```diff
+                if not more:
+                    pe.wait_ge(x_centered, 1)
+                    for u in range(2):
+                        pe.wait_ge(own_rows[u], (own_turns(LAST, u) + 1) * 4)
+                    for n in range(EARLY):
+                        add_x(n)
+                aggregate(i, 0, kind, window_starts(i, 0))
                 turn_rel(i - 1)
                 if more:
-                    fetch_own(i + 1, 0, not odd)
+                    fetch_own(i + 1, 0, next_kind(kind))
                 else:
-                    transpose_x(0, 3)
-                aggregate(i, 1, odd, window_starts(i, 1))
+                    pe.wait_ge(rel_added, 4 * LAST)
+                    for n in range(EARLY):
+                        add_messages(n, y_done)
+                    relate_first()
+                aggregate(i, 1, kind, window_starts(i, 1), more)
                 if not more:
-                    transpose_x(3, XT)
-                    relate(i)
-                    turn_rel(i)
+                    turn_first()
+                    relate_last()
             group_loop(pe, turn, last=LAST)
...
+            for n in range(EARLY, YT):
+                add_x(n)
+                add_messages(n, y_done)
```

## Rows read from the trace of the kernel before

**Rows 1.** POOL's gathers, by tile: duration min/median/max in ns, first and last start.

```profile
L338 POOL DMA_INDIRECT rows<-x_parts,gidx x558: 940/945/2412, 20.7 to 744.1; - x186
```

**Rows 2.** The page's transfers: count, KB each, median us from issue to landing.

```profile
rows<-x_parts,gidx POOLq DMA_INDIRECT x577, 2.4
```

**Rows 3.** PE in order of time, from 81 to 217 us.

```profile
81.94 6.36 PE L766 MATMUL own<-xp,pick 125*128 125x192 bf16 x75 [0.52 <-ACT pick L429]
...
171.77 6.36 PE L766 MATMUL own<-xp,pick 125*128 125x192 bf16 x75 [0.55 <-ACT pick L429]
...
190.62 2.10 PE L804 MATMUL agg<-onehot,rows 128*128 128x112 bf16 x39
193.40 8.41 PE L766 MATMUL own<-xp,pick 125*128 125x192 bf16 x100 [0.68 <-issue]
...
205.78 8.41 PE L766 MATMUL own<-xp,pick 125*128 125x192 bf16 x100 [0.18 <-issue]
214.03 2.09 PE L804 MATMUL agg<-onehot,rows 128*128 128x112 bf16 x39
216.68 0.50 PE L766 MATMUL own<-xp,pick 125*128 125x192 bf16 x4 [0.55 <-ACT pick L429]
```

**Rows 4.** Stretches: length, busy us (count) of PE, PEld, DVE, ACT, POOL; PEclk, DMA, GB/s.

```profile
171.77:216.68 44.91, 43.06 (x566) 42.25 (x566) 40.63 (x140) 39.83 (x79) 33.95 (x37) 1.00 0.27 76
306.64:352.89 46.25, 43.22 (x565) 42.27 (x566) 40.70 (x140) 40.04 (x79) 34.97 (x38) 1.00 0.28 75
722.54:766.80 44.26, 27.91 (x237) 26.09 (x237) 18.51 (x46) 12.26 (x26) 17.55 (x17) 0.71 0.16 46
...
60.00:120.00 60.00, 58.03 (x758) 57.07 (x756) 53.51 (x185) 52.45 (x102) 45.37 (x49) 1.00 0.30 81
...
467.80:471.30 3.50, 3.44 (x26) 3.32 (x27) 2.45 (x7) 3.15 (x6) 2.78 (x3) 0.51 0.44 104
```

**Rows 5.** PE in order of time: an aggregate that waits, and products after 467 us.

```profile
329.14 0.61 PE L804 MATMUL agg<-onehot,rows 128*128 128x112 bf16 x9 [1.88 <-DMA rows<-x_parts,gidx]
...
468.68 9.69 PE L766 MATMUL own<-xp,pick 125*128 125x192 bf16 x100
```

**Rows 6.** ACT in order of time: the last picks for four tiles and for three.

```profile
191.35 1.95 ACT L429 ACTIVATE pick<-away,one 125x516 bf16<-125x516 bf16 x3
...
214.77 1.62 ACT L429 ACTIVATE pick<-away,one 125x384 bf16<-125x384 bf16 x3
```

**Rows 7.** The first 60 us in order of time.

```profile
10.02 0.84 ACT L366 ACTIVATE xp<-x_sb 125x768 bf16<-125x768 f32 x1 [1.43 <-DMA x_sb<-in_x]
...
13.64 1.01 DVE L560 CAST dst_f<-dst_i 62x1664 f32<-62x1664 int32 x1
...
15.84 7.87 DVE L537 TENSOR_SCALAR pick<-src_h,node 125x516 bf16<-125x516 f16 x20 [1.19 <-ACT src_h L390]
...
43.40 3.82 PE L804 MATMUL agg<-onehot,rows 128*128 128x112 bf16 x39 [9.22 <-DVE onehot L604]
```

---

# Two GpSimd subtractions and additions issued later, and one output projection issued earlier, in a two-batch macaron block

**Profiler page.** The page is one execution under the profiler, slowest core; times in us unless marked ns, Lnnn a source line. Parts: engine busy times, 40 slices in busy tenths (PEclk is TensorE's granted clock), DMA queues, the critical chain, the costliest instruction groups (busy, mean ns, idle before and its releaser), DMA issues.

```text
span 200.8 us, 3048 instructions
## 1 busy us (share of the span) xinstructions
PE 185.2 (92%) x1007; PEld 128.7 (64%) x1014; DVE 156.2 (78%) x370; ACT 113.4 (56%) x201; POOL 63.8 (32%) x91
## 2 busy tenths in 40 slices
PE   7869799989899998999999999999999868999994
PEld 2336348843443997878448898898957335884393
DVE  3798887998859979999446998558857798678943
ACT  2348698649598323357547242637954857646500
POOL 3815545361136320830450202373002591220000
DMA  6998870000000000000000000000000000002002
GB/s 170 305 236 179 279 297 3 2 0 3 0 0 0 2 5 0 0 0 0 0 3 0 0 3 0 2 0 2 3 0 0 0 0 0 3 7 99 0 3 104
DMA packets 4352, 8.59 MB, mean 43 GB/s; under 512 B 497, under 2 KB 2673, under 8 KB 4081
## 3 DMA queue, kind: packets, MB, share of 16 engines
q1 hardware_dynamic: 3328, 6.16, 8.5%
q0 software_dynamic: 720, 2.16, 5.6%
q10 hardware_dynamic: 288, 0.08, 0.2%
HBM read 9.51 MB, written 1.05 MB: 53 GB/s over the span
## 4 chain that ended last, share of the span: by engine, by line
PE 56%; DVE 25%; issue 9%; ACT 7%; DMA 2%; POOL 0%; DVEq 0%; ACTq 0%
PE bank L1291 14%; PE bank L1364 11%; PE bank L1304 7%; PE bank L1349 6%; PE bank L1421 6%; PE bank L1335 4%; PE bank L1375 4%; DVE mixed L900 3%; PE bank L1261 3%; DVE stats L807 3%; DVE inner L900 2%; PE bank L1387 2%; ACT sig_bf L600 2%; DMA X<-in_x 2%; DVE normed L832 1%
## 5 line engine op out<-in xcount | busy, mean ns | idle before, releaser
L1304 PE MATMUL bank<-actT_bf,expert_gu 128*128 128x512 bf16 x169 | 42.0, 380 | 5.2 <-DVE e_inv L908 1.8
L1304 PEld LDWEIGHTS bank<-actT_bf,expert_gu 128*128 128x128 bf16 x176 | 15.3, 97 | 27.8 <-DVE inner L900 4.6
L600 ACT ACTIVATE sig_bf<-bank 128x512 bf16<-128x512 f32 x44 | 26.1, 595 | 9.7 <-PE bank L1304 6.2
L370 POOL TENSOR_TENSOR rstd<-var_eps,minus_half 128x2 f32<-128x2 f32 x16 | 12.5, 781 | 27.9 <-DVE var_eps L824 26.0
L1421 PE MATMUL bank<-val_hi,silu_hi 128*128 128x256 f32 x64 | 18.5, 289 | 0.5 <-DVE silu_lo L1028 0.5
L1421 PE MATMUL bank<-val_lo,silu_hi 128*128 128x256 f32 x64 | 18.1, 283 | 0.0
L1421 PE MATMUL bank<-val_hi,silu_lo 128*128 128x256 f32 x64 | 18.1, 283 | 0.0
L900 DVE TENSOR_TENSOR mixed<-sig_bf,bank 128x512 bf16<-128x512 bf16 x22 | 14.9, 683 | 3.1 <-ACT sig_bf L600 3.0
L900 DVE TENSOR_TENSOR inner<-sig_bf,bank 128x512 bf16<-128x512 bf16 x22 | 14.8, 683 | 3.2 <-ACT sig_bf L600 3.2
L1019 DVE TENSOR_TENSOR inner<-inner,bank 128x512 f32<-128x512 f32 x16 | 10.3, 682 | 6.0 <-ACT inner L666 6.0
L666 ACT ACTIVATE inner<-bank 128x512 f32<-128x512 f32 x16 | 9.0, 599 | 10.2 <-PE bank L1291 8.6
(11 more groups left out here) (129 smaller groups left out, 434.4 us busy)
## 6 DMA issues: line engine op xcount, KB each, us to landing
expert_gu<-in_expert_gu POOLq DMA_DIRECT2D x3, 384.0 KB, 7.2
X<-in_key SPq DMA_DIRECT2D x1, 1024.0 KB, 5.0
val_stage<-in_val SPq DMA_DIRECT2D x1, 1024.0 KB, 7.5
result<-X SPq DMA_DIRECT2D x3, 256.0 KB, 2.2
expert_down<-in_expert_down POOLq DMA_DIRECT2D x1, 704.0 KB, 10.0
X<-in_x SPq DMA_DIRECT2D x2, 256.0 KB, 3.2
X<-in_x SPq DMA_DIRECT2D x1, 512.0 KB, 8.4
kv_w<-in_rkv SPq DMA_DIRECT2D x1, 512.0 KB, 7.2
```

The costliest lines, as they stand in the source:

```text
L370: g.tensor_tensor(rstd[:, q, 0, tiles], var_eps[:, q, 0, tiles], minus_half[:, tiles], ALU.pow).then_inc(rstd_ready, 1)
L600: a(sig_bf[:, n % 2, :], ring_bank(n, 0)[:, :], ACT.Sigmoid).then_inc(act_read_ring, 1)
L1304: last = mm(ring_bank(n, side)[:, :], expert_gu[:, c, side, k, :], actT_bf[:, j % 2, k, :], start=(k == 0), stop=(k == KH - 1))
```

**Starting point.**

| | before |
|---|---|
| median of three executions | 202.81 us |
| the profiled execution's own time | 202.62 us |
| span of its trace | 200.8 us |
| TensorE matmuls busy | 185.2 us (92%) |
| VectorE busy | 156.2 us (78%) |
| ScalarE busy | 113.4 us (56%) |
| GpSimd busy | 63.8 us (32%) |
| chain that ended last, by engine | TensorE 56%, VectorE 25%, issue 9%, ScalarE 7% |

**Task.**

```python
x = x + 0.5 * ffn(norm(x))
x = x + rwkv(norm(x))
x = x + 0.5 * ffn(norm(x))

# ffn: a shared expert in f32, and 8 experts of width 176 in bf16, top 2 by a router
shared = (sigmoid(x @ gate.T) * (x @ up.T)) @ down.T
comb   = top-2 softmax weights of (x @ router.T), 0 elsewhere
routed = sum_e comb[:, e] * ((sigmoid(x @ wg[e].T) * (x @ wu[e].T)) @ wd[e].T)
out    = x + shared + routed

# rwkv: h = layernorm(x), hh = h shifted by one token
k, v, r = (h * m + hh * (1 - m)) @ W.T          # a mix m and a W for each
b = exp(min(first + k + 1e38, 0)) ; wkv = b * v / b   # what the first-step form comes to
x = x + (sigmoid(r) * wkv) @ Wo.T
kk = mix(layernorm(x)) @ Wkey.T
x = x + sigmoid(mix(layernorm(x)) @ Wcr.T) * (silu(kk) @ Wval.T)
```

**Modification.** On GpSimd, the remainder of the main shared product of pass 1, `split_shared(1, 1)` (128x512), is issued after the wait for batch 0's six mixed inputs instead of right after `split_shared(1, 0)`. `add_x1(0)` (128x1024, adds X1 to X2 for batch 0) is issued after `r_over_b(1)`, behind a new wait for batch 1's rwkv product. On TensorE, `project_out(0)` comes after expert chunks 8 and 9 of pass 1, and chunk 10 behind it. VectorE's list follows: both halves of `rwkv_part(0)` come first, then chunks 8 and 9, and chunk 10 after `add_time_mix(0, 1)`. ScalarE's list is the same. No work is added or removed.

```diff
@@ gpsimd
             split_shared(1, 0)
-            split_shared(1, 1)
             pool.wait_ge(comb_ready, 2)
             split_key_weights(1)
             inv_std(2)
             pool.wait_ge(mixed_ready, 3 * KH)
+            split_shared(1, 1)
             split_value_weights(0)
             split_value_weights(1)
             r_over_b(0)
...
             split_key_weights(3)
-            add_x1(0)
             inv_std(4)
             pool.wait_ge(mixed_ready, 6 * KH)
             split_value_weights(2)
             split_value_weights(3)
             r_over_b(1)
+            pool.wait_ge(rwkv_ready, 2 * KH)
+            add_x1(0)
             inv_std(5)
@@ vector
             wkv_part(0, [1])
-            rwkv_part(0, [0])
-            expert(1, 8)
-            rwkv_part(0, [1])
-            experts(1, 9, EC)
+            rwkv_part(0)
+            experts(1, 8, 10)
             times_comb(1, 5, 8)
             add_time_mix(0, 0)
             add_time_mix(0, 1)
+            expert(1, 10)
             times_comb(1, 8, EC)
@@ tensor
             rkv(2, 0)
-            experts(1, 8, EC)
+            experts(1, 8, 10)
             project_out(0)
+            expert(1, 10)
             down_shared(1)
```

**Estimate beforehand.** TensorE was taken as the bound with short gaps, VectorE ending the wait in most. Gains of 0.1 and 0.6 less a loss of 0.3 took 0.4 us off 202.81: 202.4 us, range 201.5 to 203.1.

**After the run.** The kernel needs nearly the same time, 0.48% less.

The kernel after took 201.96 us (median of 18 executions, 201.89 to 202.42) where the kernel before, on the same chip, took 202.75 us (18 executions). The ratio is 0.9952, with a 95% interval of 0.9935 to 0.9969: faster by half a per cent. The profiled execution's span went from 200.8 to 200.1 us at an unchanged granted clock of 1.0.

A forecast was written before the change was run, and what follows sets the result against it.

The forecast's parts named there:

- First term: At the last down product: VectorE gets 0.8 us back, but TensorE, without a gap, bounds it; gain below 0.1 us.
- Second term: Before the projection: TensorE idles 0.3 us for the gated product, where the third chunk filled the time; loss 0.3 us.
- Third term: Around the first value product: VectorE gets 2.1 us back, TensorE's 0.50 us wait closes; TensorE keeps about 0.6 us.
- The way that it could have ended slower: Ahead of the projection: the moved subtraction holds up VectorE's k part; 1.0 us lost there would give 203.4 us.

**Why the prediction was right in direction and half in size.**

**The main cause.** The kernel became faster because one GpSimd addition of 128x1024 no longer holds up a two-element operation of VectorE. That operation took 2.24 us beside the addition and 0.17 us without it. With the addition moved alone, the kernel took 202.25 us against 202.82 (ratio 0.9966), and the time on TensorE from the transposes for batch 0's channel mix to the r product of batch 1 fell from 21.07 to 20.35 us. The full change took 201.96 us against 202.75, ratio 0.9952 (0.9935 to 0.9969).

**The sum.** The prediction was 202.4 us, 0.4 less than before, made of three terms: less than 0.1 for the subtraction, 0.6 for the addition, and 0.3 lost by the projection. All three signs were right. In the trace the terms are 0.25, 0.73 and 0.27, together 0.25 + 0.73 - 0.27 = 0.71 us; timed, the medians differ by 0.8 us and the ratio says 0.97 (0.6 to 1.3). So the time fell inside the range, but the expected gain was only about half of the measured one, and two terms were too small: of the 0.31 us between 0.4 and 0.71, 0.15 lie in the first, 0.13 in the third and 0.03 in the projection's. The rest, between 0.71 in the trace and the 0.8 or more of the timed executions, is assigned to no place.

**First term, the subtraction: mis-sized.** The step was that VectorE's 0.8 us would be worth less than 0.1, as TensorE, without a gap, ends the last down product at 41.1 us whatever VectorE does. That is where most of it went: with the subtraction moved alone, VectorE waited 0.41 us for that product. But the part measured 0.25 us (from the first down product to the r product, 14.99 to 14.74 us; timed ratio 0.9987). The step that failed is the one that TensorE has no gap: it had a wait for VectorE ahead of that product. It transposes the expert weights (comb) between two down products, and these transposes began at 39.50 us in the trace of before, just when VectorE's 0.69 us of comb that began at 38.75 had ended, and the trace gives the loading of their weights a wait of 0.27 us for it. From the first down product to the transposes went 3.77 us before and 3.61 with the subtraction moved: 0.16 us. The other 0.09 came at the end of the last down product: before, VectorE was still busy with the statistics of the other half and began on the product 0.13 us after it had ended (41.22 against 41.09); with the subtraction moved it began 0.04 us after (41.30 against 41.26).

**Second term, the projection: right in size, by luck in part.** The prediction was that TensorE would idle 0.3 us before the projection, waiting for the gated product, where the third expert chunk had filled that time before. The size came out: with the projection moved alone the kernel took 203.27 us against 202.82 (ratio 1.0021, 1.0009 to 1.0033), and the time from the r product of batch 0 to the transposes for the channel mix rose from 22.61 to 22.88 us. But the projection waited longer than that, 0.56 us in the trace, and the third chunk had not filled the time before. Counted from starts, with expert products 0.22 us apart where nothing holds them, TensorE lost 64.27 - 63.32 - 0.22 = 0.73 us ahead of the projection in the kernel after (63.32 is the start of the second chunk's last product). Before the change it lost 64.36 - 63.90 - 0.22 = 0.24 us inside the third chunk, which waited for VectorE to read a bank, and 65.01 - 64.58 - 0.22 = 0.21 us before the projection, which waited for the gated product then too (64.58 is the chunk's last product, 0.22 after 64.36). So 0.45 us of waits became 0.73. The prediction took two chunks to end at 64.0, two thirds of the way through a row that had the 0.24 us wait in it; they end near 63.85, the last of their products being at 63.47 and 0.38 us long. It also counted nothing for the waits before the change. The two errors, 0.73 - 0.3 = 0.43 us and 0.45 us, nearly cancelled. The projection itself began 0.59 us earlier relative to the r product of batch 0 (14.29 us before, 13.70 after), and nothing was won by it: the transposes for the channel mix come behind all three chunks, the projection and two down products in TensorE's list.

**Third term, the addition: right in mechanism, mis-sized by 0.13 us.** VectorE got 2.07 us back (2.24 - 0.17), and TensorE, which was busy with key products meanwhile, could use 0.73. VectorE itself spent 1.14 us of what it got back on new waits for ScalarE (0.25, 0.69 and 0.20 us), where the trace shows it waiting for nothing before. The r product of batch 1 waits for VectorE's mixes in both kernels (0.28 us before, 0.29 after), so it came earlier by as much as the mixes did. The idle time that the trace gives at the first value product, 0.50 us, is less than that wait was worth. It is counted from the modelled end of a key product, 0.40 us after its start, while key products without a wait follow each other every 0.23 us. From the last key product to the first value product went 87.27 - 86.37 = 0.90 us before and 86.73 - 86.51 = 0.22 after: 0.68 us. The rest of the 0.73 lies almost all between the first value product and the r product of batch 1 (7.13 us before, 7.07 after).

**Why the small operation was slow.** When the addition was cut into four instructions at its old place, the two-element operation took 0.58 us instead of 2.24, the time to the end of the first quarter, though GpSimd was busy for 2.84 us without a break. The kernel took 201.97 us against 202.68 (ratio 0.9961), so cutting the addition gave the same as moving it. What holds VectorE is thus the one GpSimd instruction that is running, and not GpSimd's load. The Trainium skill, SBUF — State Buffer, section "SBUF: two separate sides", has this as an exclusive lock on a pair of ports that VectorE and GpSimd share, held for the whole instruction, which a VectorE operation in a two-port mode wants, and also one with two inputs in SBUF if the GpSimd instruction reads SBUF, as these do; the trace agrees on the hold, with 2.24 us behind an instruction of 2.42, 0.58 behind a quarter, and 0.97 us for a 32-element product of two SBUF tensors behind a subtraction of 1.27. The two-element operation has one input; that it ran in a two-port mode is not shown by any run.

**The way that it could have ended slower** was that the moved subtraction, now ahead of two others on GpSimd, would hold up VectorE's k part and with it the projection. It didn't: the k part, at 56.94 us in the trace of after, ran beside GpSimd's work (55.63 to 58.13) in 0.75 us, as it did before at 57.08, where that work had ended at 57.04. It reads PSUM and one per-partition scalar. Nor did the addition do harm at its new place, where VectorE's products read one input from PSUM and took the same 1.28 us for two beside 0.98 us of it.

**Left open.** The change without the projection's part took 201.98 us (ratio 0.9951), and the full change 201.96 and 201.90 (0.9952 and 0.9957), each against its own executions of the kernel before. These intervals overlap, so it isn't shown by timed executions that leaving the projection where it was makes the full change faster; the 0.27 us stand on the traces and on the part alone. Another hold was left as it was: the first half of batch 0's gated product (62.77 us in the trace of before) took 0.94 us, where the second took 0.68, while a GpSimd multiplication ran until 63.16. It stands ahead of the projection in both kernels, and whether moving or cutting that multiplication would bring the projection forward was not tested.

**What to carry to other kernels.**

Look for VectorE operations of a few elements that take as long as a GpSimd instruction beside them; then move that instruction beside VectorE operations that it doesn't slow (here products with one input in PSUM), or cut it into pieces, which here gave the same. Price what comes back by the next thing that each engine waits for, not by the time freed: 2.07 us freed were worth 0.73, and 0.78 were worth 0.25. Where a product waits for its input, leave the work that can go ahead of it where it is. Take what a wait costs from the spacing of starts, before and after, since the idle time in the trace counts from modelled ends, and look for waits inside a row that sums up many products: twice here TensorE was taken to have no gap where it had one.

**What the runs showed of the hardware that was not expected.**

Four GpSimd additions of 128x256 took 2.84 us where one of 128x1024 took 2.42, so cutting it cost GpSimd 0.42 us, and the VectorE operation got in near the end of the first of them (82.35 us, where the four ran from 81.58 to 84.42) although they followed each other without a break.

● YOUR TASK:
The answer must consist of each line from the data that includes the string "costliest".

● RESULT:
**Profiler page.** The page is one execution under the profiler, slowest core; times in us unless marked ns, Lnnn a source line. Parts: engine busy times, 40 slices in busy tenths (PEclk is TensorE's granted clock), DMA queues, the critical chain, the costliest instruction groups (busy, mean ns, idle before and its releaser), DMA issues.
The costliest lines, as they stand in the source:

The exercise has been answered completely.